(Work instructions):
Identify, in the records below, every line where the string "block" appears, and copy each such line.

(Task data):
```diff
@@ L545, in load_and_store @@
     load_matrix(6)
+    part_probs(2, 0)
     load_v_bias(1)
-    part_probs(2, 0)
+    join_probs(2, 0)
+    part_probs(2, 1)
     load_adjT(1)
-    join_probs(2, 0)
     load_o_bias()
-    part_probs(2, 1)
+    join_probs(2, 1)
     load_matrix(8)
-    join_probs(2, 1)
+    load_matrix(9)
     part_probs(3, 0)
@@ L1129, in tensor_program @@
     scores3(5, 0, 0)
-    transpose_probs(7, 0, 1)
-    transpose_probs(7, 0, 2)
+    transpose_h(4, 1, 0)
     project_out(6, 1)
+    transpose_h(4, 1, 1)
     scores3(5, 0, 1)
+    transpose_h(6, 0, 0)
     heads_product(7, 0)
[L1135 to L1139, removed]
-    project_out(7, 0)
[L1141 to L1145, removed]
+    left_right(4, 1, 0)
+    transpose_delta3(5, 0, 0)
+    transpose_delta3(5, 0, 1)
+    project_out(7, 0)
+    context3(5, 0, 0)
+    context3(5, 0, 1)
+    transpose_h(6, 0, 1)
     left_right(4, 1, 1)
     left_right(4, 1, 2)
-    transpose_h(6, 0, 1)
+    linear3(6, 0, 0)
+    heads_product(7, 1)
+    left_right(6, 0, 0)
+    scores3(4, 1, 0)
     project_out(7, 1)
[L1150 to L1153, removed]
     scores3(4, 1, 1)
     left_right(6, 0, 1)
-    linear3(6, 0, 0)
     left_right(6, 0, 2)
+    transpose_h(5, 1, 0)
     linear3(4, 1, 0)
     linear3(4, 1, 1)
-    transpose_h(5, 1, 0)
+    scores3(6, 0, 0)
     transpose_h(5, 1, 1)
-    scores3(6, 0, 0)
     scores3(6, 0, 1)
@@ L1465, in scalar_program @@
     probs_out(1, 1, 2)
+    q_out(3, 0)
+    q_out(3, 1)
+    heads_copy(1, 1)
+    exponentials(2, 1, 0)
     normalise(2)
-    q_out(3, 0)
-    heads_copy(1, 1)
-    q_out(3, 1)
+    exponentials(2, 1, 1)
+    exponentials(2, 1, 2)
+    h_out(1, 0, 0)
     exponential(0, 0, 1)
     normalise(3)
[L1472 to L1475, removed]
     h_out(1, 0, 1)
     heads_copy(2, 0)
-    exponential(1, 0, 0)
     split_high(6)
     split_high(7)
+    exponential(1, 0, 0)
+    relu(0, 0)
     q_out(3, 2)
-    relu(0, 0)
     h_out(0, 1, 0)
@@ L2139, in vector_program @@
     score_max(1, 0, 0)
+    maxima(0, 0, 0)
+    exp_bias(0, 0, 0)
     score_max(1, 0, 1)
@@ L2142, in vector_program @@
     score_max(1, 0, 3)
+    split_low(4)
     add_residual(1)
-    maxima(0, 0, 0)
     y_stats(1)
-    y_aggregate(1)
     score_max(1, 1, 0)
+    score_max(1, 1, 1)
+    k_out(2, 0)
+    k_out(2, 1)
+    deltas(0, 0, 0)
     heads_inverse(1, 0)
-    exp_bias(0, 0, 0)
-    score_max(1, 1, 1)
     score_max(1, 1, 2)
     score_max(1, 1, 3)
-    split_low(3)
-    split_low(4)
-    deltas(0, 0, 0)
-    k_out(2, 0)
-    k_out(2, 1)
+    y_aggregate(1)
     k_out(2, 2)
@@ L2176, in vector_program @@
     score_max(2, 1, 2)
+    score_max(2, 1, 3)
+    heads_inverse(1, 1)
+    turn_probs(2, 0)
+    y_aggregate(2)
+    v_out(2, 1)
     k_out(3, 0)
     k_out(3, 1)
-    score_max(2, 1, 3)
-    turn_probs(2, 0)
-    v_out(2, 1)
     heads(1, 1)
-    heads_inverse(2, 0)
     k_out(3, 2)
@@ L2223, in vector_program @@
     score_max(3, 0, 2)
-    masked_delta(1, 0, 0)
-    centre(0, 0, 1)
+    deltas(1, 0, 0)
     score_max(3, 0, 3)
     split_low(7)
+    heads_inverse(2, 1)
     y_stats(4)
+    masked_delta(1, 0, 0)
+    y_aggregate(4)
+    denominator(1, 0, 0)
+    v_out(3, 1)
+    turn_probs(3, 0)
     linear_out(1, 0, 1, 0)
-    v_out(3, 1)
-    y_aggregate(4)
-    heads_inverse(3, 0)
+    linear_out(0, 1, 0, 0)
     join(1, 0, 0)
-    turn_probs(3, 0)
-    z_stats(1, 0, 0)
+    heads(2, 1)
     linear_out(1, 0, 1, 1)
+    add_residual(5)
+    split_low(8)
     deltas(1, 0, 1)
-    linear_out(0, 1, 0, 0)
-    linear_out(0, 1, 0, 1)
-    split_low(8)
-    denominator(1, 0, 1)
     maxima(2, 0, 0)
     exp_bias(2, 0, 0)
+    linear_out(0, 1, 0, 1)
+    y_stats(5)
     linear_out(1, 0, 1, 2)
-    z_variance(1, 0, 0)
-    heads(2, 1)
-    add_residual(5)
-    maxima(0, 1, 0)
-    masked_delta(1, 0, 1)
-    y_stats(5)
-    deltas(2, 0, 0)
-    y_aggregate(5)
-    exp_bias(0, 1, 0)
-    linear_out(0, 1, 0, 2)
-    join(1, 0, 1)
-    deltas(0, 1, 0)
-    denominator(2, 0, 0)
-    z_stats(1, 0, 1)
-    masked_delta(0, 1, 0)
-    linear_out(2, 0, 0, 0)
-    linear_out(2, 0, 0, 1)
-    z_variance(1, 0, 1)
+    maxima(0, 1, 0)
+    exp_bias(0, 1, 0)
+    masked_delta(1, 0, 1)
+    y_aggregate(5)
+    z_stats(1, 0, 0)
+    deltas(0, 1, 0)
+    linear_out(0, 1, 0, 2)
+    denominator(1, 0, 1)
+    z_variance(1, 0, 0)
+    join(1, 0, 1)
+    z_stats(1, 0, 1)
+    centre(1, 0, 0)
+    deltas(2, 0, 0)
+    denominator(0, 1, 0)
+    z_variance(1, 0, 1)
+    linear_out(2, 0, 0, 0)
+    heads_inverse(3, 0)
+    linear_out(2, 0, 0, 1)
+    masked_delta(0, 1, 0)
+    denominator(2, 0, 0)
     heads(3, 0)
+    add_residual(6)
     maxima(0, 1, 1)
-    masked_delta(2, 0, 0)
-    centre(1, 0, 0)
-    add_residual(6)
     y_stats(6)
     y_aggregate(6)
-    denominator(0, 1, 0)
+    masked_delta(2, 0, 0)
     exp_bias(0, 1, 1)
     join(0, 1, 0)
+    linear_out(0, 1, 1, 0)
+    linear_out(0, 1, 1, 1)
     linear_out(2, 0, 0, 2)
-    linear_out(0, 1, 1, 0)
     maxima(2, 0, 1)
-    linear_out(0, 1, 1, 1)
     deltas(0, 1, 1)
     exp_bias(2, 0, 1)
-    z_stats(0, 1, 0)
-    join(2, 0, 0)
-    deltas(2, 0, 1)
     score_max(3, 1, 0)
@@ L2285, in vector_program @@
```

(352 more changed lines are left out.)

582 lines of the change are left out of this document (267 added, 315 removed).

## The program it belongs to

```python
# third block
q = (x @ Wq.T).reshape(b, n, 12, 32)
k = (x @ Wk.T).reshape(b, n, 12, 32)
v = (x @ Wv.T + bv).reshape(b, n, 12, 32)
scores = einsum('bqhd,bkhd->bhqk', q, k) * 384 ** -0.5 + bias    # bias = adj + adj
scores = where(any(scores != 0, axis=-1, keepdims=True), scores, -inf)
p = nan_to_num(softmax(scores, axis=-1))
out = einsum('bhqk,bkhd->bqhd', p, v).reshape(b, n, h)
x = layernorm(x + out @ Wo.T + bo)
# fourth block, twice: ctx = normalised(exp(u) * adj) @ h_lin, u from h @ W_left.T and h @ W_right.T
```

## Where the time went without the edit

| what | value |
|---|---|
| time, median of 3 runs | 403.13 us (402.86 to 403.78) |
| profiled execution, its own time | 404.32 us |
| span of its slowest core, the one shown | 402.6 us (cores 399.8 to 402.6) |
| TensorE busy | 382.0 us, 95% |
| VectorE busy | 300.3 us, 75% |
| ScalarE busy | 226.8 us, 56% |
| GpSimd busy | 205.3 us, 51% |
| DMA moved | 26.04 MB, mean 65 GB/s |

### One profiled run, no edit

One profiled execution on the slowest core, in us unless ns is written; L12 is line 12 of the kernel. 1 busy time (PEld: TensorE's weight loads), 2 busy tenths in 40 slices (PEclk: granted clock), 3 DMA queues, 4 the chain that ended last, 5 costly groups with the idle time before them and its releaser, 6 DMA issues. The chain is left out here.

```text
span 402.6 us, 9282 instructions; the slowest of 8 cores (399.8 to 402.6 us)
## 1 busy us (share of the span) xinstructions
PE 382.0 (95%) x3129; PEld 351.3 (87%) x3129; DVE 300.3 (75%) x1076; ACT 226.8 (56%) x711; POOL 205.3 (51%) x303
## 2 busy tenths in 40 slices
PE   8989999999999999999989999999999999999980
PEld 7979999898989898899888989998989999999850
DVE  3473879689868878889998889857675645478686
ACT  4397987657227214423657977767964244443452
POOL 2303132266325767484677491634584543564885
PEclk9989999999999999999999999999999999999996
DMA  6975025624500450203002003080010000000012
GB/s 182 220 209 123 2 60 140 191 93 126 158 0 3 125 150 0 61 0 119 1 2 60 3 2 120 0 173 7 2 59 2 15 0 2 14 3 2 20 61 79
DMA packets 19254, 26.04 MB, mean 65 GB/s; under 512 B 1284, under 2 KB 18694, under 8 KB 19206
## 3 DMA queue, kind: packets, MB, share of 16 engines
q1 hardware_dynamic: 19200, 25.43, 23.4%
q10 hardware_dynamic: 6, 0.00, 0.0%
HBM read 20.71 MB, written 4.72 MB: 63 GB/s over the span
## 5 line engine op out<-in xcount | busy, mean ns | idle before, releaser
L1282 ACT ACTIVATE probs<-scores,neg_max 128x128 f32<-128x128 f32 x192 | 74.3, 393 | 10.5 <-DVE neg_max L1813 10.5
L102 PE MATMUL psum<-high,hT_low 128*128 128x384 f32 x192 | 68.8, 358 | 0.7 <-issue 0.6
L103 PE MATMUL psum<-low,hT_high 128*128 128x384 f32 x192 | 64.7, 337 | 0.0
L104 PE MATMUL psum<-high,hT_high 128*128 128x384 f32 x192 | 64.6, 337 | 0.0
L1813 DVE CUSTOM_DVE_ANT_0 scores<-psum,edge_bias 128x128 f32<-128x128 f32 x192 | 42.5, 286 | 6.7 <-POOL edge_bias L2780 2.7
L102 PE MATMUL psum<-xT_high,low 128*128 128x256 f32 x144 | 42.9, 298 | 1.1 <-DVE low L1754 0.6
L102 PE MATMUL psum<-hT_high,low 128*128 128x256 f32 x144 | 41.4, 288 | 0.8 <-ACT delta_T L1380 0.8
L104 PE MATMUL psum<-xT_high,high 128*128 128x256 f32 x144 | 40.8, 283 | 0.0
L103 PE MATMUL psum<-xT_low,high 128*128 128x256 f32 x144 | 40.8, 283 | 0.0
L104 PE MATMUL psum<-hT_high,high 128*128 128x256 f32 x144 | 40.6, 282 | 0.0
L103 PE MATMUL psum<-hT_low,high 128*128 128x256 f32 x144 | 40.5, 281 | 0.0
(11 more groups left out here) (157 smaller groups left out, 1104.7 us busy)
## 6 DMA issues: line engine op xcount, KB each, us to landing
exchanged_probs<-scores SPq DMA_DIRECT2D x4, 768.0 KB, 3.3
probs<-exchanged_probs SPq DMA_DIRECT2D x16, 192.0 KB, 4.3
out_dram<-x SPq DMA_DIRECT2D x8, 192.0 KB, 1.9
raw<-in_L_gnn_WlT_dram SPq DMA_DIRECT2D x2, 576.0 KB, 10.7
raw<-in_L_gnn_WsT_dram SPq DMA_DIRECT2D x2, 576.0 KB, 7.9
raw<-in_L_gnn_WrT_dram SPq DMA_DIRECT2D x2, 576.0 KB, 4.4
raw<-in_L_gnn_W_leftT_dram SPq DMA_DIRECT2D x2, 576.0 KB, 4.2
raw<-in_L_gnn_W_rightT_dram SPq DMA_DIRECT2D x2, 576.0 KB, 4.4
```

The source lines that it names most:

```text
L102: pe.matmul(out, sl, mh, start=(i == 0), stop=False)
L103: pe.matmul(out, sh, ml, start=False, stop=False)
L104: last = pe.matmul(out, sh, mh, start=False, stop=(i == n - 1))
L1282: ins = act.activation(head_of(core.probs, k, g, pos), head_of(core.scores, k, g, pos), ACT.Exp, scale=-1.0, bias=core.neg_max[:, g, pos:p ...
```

(Written solution):
# third block
# fourth block, twice: ctx = normalised(exp(u) * adj) @ h_lin, u from h @ W_left.T and h @ W_right.T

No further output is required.